W pandemii kieszonkowcy mają nieco utrudnione zadanie, ale nie oznacza to, że nie są w stanie zabrać nam portfela, telefonu, czy innych cennych rzeczy.
- Złodzieje zazwyczaj wykorzystują sytuację czy to w galeriach handlowych, czy w autobusach - mówi kom. Andrzej Fijołek z lubelskiej policji - Jeżeli kogoś mijamy, czy zdarzy się, że się z tą osobą zderzymy to możemy mieć do czynienia właśnie ze złodziejem, który w ten sposób próbuje ukraść nam portfel, albo torebkę. Zwracajmy na to szczególną uwagę. Zachowujmy dystans, dzięki czemu unikniemy zarówno złodzieja jak i możliwości zakażenia.

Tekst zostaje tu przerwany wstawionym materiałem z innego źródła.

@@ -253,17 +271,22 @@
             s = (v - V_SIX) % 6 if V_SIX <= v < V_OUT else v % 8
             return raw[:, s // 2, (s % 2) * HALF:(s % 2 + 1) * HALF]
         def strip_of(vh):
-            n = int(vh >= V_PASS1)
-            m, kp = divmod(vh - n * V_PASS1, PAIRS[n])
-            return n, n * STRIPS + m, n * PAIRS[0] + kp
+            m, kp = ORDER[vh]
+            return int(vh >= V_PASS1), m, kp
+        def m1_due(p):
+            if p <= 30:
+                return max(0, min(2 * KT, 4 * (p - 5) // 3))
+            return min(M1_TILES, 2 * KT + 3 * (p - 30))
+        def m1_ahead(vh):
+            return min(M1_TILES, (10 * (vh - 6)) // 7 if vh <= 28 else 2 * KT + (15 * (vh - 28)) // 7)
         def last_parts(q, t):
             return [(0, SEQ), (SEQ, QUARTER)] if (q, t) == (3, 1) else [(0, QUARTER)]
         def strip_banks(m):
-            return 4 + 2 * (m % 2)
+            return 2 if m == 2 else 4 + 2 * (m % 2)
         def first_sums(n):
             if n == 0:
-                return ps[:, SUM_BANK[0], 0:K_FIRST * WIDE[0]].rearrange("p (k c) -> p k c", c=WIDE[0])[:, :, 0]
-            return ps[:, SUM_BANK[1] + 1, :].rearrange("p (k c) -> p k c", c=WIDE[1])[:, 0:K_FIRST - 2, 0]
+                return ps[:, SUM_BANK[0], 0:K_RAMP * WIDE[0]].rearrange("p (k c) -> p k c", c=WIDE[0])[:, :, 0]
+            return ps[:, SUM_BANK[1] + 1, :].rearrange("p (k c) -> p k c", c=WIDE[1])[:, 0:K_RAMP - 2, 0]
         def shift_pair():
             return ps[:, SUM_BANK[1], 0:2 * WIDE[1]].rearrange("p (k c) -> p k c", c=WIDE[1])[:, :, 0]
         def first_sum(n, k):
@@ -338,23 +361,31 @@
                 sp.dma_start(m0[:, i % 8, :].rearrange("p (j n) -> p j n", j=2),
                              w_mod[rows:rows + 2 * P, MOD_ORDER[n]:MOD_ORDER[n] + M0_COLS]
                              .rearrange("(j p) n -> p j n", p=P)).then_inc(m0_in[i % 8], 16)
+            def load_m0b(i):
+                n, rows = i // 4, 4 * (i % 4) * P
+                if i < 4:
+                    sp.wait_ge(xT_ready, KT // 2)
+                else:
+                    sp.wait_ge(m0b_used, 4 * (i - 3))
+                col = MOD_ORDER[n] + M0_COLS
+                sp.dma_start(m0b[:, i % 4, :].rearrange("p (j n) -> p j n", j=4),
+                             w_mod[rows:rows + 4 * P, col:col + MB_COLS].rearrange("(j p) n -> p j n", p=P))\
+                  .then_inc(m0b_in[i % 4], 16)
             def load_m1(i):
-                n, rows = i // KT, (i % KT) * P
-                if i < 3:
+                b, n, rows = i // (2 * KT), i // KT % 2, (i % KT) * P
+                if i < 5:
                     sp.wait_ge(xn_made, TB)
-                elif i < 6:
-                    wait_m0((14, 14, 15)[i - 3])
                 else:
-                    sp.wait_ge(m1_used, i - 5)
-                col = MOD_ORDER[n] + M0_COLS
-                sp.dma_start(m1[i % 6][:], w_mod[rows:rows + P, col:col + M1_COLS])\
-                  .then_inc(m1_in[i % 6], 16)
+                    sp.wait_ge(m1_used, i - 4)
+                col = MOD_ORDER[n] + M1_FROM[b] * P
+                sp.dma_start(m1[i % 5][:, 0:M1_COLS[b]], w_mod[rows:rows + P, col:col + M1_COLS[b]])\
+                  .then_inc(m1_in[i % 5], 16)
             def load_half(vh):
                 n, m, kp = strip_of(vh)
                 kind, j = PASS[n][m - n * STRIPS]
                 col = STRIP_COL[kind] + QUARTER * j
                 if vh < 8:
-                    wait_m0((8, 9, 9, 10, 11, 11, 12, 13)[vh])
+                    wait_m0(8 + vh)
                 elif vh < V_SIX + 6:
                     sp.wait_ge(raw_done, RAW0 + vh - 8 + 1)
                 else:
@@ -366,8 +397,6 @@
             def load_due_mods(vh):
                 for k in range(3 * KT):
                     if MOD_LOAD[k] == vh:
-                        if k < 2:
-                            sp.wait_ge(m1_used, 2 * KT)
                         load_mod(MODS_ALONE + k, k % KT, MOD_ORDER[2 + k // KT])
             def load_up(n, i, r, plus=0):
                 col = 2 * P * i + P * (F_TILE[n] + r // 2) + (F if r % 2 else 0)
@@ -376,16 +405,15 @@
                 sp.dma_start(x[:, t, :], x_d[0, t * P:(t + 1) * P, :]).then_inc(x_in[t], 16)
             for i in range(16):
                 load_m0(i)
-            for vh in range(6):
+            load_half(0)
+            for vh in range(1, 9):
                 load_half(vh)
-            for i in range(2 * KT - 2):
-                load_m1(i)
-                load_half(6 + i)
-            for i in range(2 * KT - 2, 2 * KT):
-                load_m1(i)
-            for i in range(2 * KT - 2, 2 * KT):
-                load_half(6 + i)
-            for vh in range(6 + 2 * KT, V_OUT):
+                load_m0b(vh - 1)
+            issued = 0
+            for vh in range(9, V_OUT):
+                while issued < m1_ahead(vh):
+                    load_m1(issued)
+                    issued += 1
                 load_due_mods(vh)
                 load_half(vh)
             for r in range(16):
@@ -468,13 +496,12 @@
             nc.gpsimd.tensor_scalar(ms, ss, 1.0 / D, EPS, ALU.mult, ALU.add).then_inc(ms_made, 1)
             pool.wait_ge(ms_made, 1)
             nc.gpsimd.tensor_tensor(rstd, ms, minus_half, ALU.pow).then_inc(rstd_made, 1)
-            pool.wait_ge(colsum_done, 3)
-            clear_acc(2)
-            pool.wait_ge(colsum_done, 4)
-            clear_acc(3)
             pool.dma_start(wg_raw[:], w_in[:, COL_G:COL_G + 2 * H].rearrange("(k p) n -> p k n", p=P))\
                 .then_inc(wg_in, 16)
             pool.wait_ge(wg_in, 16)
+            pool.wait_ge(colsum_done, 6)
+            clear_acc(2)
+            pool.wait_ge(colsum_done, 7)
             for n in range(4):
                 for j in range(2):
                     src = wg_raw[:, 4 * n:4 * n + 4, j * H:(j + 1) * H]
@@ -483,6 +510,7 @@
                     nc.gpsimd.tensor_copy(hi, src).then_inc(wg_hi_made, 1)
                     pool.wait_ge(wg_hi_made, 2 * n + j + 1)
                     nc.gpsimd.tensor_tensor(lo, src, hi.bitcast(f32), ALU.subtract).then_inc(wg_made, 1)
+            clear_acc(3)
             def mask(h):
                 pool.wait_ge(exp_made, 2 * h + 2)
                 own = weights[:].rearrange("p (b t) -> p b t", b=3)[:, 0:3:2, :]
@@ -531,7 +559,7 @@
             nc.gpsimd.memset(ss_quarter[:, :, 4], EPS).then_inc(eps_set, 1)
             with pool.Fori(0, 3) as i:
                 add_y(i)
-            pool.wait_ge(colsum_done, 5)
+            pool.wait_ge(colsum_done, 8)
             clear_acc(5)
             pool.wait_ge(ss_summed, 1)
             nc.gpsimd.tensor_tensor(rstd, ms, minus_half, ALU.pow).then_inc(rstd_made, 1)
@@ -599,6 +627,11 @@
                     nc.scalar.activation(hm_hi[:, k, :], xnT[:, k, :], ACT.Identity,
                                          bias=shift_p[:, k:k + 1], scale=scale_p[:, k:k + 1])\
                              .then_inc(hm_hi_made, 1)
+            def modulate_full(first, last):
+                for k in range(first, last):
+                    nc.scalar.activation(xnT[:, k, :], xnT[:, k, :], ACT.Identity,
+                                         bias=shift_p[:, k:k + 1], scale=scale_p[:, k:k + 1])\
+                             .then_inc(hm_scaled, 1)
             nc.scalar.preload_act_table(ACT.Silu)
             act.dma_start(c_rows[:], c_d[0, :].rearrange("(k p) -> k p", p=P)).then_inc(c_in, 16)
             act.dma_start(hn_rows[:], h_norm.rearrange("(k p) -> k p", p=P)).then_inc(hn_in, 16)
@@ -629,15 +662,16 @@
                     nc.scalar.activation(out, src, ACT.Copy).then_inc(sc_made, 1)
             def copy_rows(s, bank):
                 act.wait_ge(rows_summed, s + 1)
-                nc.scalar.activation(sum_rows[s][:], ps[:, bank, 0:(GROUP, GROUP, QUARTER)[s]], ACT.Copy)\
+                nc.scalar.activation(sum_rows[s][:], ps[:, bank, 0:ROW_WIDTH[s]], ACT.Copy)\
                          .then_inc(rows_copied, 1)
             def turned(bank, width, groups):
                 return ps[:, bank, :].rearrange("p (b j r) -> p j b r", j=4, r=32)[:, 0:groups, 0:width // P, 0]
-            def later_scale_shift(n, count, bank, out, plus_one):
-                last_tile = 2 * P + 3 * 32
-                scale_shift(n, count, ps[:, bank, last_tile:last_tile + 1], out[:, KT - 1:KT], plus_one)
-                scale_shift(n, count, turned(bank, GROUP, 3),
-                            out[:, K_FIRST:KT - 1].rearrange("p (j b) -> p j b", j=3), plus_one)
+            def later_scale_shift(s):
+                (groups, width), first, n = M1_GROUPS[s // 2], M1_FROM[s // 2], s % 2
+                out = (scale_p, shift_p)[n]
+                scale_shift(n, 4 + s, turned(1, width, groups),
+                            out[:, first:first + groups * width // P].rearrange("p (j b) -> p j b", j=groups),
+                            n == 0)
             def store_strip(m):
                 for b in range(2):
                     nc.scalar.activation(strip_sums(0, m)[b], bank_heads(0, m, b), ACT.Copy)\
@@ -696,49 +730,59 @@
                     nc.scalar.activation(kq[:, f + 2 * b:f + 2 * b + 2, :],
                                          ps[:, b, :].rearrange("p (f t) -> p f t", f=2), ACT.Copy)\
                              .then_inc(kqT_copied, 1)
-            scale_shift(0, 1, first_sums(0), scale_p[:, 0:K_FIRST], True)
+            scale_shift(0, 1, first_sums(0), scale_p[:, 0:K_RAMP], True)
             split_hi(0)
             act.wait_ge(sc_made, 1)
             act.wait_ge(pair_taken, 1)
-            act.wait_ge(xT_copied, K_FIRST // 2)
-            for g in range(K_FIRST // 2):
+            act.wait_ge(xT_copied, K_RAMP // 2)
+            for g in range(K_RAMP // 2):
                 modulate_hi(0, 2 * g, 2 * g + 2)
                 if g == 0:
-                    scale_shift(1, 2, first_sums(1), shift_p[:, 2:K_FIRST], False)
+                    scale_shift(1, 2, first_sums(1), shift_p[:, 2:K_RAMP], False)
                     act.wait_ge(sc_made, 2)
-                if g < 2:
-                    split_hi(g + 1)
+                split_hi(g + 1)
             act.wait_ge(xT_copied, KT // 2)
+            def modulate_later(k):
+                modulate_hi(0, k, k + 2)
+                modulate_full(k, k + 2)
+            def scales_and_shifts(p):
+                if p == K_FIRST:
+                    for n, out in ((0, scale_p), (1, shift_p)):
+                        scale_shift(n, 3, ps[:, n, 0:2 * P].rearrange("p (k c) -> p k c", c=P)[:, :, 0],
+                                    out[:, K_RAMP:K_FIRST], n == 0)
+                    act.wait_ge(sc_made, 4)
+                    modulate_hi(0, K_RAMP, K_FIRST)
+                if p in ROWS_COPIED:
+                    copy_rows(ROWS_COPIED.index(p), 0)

A jak uchronić się przed kradzieżą?
- Nie trzymajmy telefonów, wartościowych przedmiotów, czy portfeli w kieszeniach zewnętrznych kurtki, czy w tylnych kieszeniach spodni, bo to doskonała okazja dla złodzieja i nawet nie zorientujemy się kiedy te przedmioty nam zginą - dodaje Fijołek. - Trzymajmy je w przedniej kieszeni spodni, lub w wewnętrznej kurtki, czy marynarki. Dobrze jeszcze mieć świadomość, że do kradzieży dochodzi głównie tam, gdzie zbiera się tłum, czyli np. przy wyjściu z autobusu, czy sklepu. Wtedy nasza uwaga jest skoncentrowana na wychodzeniu lub wchodzeniu do pomieszczenia i nie zdajemy sobie sprawy, że właśnie w tym momencie ktoś próbuje nas okraść.
Warto też rozdzielić gotówkę, którą mamy przy sobie i rozłożyć w różnych miejscach naszej garderoby, wtedy, jeżeli padniemy ofiarą kieszonkowca, nie stracimy wszystkich pieniędzy.